A fictionalized drama, American Primeval is about the violent collisions of culture, religion, and community. It’s about control and hope and how the oscillation between both allows violence to flourish. Through multiple storylines, we explore the period and the land. There is no salvation in a land besieged, whether you’ve lived there for generations or looking to claim it as your home.
A Mormon couple separated after a raiding party struck their caravan, Jacob Pratt (Dane DeHaan) and Abish (Saura Lightfoot Leon) are two different witnesses to one event. Members of the Army are trying to keep the Mormons and their claim of divinity in check. Sara Rowell (Betty Gilpin) and her disabled son Devin (Preston Mota) are heading westward to escape a ruined life on the East Coast, a bounty on her head, and a stowaway (Shawnee Pourier) in her wagon. And then, the Shoshone are trying to survive as the world is being blown up around them.

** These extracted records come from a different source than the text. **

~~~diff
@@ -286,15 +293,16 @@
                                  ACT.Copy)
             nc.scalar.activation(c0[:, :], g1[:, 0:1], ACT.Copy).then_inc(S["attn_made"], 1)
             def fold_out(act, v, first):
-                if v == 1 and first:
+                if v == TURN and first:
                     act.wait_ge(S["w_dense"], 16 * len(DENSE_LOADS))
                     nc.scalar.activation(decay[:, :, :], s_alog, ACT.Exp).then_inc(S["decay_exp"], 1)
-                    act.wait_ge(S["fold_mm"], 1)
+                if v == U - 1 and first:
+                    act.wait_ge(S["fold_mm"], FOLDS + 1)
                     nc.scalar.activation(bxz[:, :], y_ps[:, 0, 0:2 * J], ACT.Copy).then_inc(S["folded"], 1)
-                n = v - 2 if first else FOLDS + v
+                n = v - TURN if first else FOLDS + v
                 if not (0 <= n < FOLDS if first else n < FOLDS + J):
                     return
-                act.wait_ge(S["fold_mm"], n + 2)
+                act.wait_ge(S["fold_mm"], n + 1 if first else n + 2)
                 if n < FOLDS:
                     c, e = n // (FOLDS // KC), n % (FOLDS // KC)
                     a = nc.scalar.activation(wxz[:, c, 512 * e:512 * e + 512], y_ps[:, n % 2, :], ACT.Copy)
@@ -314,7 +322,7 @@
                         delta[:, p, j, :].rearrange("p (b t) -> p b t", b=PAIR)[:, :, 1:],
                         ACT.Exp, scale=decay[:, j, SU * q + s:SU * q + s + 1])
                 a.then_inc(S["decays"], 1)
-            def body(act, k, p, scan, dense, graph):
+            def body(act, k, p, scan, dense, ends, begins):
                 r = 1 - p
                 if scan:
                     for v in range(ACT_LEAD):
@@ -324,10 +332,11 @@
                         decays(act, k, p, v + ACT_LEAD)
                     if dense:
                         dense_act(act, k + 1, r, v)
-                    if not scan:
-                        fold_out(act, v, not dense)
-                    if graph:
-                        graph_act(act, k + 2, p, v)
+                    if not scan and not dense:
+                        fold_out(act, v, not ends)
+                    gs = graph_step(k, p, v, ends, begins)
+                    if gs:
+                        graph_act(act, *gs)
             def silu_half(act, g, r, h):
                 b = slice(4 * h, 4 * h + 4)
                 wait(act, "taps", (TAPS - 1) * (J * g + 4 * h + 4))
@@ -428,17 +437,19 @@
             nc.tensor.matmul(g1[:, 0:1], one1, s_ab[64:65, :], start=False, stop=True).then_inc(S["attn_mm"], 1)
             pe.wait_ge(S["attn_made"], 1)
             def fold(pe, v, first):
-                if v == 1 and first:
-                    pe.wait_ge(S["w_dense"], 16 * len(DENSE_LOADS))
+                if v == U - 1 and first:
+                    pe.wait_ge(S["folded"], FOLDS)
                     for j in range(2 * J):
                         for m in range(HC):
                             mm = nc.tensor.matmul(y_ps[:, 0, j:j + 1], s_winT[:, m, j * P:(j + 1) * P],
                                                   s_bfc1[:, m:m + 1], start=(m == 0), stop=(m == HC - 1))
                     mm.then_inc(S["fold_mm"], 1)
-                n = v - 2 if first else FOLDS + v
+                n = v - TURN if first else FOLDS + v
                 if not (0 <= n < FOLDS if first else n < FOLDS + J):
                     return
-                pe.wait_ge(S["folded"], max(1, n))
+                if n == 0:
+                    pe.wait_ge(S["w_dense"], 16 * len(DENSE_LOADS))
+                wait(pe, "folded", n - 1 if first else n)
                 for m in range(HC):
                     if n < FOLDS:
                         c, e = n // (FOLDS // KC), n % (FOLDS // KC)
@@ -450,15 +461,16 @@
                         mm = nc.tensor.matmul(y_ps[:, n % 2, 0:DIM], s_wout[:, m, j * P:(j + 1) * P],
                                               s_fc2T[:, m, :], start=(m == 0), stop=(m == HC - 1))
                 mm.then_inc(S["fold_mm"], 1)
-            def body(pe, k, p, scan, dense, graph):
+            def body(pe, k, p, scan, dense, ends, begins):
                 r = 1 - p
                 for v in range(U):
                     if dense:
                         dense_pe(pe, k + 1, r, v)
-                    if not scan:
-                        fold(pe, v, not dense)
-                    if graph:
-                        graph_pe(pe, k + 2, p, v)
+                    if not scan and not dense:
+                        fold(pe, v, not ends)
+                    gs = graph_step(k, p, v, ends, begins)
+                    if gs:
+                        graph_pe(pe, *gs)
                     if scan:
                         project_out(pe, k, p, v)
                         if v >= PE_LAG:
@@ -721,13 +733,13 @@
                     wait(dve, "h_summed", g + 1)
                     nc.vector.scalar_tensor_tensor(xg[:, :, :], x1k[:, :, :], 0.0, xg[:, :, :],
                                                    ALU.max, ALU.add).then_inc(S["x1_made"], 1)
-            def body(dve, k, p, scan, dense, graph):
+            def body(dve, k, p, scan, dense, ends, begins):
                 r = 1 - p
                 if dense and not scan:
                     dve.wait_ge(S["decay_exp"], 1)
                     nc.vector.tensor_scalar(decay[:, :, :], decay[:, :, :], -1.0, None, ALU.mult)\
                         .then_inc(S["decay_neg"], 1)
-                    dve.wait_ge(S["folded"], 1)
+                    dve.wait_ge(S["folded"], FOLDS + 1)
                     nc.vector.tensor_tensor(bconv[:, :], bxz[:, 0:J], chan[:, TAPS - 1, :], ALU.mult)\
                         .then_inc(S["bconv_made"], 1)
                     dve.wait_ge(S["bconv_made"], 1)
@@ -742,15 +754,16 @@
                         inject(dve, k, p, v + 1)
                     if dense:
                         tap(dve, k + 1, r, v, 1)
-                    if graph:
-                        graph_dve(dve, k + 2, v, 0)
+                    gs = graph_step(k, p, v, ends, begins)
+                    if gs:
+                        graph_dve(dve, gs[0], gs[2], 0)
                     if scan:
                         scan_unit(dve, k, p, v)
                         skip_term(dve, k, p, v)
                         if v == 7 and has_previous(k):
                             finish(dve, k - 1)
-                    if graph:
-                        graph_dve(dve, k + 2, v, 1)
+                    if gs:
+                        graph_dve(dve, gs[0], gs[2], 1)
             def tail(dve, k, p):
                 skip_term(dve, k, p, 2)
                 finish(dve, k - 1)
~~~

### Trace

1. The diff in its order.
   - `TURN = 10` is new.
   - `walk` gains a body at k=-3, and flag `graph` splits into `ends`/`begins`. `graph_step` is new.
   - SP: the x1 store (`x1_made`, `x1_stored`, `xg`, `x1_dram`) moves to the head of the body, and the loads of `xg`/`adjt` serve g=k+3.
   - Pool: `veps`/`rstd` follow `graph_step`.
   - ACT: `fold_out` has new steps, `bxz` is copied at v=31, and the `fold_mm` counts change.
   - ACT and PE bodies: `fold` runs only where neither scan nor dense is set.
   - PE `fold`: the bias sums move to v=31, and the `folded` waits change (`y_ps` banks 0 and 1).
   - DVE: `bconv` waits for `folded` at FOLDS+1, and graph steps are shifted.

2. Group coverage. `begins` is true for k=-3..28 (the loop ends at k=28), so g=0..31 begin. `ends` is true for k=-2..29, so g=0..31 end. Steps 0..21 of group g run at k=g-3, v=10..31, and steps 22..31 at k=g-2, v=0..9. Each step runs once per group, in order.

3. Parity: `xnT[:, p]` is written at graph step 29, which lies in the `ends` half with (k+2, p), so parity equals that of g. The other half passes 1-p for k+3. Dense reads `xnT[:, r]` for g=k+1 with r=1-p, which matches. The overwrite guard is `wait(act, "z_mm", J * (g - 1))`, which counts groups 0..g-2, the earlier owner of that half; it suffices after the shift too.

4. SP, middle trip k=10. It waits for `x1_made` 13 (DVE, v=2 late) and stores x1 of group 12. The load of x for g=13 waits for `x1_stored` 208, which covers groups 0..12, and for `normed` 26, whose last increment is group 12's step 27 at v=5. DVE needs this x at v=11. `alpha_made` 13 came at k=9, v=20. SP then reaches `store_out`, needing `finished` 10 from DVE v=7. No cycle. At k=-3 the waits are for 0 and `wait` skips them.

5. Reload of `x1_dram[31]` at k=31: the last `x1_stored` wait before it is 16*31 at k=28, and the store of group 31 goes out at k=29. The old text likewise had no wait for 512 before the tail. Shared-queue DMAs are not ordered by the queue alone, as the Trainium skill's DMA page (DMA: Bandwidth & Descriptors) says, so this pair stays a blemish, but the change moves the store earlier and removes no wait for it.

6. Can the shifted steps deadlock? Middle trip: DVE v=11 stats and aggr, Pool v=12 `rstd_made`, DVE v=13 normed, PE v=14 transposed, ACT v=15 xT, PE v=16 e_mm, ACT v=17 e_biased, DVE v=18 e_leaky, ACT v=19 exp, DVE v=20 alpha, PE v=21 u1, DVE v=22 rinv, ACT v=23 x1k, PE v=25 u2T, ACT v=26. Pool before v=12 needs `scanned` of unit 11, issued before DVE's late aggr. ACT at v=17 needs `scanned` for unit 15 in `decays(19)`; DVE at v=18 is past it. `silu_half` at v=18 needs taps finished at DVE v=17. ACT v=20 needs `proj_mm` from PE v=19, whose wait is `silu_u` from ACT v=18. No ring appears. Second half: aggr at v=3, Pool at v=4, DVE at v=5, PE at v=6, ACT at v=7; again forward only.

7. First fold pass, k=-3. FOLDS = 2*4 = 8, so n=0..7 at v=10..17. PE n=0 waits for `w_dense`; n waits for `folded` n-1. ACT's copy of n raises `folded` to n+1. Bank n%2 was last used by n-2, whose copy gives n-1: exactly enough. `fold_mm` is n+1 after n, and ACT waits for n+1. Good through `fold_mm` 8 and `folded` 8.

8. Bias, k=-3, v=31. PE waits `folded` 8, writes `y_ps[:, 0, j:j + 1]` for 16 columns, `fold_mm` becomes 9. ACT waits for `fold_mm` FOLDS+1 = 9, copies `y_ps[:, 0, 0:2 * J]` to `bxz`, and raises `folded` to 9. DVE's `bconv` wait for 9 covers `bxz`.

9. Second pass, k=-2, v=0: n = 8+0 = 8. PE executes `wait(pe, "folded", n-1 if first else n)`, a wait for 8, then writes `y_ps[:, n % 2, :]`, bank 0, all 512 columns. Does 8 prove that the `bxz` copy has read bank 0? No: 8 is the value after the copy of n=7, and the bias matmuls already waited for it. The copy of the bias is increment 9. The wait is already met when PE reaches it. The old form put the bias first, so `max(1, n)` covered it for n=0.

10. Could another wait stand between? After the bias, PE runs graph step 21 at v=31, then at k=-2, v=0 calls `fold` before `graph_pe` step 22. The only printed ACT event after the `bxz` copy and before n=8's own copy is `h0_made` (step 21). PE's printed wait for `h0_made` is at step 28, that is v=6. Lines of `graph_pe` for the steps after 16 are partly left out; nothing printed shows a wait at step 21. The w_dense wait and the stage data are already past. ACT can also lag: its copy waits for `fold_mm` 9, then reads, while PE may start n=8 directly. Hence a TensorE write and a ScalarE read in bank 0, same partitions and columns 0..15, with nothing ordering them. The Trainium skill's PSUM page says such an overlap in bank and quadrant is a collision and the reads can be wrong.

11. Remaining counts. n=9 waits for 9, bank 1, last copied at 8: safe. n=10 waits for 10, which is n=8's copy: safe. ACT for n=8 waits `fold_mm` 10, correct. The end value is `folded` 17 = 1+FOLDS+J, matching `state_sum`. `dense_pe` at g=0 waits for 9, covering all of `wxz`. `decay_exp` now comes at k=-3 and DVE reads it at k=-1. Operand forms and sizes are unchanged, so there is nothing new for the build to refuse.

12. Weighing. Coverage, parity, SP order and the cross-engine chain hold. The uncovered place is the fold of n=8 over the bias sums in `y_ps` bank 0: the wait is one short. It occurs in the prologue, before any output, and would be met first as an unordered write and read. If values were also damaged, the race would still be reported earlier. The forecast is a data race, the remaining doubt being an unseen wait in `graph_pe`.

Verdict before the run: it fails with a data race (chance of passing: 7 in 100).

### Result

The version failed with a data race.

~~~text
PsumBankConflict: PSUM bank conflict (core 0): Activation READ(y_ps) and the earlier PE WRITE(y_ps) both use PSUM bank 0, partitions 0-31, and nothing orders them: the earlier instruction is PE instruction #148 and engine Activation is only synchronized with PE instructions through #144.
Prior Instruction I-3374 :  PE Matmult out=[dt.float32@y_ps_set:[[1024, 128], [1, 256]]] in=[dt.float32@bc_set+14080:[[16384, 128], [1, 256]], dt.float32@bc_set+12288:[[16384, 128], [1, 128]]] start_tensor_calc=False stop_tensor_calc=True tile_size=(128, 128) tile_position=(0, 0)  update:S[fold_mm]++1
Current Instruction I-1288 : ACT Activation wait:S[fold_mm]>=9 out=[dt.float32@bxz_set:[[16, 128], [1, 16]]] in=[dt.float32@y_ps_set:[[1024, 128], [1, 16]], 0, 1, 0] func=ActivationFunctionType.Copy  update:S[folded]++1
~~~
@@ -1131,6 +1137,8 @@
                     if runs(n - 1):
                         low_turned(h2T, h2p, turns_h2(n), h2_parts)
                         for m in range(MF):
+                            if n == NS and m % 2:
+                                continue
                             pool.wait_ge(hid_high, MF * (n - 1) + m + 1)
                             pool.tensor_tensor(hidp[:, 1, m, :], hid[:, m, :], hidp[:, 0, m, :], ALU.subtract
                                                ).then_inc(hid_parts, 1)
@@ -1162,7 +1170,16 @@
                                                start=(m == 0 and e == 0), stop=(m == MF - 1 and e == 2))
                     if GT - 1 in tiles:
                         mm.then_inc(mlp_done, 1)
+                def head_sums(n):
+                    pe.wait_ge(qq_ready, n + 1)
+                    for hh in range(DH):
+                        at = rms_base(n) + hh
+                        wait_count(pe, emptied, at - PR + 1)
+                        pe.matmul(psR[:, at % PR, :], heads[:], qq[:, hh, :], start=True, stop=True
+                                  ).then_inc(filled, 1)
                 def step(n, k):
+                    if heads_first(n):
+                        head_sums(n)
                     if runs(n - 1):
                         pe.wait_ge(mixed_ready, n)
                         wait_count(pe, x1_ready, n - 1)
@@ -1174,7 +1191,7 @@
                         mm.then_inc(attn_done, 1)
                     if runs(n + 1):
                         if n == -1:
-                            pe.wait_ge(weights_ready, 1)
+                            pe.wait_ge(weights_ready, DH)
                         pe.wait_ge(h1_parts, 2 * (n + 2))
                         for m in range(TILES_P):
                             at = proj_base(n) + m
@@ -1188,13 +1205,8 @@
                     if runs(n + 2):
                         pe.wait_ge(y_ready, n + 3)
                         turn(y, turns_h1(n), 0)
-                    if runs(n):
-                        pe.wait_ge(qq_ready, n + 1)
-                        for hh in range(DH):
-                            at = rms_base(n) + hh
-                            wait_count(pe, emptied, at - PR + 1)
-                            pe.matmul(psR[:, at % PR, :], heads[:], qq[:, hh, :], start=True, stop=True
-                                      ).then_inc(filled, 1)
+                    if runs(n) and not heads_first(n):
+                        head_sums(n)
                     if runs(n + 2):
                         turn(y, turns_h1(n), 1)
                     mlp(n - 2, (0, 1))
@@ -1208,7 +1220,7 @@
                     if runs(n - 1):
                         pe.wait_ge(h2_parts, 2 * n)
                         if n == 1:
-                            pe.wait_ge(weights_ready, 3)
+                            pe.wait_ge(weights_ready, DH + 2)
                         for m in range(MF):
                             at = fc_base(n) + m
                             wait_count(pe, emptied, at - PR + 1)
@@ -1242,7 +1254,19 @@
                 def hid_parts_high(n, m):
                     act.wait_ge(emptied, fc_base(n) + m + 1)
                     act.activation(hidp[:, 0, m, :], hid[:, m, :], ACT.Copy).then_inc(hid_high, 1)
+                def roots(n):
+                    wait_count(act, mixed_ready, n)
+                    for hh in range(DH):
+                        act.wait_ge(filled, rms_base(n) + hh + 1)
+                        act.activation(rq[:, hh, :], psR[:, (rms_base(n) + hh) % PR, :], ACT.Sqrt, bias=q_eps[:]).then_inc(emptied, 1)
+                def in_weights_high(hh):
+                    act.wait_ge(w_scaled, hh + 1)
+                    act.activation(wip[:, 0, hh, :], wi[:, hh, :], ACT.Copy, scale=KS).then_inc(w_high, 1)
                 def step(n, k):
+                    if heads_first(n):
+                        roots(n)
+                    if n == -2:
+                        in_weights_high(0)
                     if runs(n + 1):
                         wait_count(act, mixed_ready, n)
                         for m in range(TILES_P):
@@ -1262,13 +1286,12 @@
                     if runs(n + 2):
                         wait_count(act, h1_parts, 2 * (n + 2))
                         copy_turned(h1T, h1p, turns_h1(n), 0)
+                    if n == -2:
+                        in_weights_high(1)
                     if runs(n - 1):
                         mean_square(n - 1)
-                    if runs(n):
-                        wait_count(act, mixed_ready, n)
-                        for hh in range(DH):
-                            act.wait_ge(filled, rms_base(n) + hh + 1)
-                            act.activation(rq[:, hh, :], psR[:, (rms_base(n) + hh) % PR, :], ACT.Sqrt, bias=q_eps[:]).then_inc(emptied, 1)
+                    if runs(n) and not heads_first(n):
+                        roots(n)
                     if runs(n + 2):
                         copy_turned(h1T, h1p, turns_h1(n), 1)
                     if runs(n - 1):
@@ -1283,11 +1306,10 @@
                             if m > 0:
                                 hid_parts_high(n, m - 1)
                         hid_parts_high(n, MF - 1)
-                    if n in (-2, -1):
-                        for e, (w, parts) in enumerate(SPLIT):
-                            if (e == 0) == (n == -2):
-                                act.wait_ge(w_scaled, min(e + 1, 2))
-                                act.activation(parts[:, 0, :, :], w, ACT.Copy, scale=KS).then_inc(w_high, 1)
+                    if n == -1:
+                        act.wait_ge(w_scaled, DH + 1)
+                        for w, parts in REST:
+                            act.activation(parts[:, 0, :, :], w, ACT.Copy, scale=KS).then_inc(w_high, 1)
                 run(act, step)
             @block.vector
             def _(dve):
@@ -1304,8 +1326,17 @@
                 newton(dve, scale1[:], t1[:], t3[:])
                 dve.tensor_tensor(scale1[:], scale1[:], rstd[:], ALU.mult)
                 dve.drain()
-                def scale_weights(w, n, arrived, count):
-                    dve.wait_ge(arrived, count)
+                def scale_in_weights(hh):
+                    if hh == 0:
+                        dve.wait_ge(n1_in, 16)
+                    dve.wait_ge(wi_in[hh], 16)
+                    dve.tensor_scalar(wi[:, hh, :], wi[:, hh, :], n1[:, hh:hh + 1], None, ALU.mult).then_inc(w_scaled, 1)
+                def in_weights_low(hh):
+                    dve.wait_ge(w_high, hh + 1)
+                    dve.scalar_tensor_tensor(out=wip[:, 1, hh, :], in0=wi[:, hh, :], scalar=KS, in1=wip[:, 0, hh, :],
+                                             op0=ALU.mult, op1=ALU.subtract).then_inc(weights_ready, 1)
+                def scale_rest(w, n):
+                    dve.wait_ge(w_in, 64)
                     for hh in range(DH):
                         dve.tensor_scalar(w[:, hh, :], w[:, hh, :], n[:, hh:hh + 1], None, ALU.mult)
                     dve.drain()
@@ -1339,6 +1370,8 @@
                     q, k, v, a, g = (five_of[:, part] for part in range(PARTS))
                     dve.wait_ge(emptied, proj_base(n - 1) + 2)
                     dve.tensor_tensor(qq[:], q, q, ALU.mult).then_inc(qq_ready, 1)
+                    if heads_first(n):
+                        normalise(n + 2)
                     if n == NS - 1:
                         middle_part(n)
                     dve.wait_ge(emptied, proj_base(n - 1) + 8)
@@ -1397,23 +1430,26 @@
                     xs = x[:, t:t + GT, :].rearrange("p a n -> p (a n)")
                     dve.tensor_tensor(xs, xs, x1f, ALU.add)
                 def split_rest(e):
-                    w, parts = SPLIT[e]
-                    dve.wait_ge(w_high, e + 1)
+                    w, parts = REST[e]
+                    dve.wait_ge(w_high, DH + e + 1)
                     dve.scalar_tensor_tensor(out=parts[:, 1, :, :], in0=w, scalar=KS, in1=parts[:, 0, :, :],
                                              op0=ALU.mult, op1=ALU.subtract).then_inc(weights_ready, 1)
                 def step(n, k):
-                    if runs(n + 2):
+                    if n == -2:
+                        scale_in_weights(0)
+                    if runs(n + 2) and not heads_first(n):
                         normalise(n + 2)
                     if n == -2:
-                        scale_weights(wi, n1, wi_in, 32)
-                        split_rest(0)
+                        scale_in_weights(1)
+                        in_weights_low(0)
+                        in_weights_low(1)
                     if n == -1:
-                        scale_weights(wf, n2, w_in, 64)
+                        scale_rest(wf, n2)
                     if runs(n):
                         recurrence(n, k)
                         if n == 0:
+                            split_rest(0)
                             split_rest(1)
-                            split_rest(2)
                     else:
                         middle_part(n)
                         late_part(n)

The marketing for American Primeval did the series a disservice, particularly where its Indigenous characters are concerned. At first, the appearance of the Shoshone is only through the way that we see any Native tribe in the genre. Raiding a caravan of wagons, scalping, and kidnapping white people they encounter. It’s what was prioritized in the series’ trailer and what made me cautious about the series.
Violence is the main narrative element in this vision of the American West.
The reality is that the work that Julie O’Keefe did as the Indigenous Cultural Consultant and Project Advisor comes through in the script. It stars Nanabah Grace, Kaius Eteeyan, Tokala Black Elk, Derek Hinkey, Mosiah Crowfoot, Irene Bedard, and Shawnee Pourier, and while there are certain tropes that the series engages in, American Primeval also showcases that the Shoshone were victims first, aggressors second. However, the series is less concerned with making an anticolonial statement than it is with highlighting the conflict that erupted over land and the evil it wrought.
The Shoshone characters have agency and humanity, people they love and want to protect. Directorially, the scenes with the Shoshone are given the same care as those that don’t feature them, even if their conversations aren’t always subtitled. What also must be said for the series is its attention to detail in every setting. The most impressive of which is when it comes to the wardrobe of the Shoshone and their camps.
The series employed artisans Hovia Edwards-Yellowjohn (Shoshone Bannock-Navajo), Pete Yellowjohn (Shoshone Bannock), Georgette Running Eagle (Shoshone Bannock), Robert Perry (of Bannock Shoshone descent), Kugee Supernaw (Quapaw and Osage) and Son Supernaw (Quapaw-Osage and Caddo), Joe Cheshawalla (Osage) Debbie Cheshawalla (Choctaw), and Molly Murphy Adams (Oglala Lakota), to work on these sets. Every major area of the series is made to be quickly moved and left when needed, whether it’s Mormon, army, or Native.
The amount of detail and depth put into each set shows how each person connected to the land they were fighting for. The army is set to move quickly, the Mormons are looking to become permanent, and the Shoshone have built their entire lives on the land already. It’s the subtlty in set design that allows the story to be told visually as much as through dialogue.
Indigenous actors take the spotlight in American Primeval (2025) when its at its best.
Derek Hinkey as Red Feather, Irene Bedard as Winter Bird, Shawnee Pourier as Two Moons, Tokala Black Elk as Buffalo Run, and Nanabah Grace as Kuttaambo’i all give emotive performances across their screen time. The amount of time we spend with them is refreshing in the genre, and it makes the series’ ending all the more helplessly bleak.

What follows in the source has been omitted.